Keywords:
Physics in Medical Imaging, MR physics, MR, Physics, Safety, Quality assurance, Not applicable, Experimental, Performed at one institution
Authors:
A. Heinrich, C. Riedel, M. Engler, F. Güttler, U. K. M. Teichgräber; Jena/DE
DOI:
10.26044/ecr2020/C-10279
Methods and materials
A MR-safe structure (Fig. 1 and Fig. 2, [12]) was developed, consisting of polyvinyl chloride (PVC) and polyoxymethylene (POM). A completely ceramic zirconium oxide (ZrO2) ball-bearing (608-2RSR FAG, Schaeffler Technologies AG & Co. KG, Germany) permits a 360° rotation of the platform holding the test object unless the force sensor is fitted. The force sensor, originally integrated in a precision balance (PCB 1600-2, Kern & Sohn GmbH, Germany), was fixed directly to the test object platform via a force transfer unit.

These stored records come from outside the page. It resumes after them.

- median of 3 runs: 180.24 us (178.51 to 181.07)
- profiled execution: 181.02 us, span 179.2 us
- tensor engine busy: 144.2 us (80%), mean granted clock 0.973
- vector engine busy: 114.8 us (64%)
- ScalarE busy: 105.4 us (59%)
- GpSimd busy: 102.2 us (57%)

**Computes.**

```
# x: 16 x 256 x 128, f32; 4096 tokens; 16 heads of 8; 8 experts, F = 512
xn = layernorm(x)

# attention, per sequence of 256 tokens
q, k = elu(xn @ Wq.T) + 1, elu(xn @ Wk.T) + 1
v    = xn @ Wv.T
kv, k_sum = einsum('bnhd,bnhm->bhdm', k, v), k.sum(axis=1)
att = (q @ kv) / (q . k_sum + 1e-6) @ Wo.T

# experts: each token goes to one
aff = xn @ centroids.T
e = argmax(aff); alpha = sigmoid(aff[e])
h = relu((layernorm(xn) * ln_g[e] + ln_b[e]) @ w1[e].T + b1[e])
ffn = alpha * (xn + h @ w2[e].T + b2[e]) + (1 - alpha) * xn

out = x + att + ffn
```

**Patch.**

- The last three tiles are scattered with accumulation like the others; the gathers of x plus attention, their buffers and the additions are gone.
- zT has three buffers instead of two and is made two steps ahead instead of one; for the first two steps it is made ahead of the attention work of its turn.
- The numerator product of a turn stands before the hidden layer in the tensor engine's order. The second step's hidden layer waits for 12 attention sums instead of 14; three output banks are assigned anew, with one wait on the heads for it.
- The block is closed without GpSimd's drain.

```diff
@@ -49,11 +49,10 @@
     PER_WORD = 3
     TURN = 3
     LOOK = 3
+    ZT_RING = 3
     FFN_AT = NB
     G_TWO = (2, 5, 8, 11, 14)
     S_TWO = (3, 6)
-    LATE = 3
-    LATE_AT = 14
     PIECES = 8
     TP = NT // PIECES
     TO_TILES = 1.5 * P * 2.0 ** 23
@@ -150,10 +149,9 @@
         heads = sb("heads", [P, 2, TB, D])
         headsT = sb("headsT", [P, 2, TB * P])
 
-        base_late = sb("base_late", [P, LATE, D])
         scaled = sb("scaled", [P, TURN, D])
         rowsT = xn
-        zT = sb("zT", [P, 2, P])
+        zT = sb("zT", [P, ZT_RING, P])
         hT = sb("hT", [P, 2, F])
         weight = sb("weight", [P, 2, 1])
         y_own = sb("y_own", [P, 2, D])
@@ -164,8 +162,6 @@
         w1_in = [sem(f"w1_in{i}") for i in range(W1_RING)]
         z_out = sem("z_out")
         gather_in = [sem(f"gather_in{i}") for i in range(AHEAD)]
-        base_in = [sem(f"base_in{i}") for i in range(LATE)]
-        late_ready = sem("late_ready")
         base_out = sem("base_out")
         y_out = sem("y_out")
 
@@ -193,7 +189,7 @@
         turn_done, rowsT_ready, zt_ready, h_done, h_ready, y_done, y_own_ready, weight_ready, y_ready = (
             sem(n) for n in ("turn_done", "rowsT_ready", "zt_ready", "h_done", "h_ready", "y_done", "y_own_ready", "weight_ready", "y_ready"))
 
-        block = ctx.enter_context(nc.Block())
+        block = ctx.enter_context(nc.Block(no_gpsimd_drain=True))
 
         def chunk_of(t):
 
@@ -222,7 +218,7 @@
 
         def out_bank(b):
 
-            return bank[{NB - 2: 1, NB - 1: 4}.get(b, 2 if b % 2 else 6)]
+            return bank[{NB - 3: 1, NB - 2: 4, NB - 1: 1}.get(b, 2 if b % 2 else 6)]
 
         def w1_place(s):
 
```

Fig. 1: MR-safe structure with (a) display of measurement value, (b) test object platform, (c) force sensor, (d) locking screw, (e) protractor and (f) Fixation of a test object with cable ties and performing a measurement in a MR scanner.
References: Heinrich, A., et al., Development of an apparatus for digital measurement of magnetically induced torque on medical implants to facilitate the application of the ASTM F2213 standard. IEEE Transactions on Biomedical Engineering, 2019: p. 1-1.
The measured value is indicated on the display of the precision balance. The force sensor and the computer unit with the display form a closed system. External influences that might affect the measurement results are automatically corrected during the taring process. The computer unit with the display is placed outside the 200 gauss line of an MR system and is connected with an MR-compatible wire to the MR-safe structure. A protractor (15 cm L09010, Helix Trading Ltd, Great Britain) and a locking screw are provided to exactly align the test object with B0.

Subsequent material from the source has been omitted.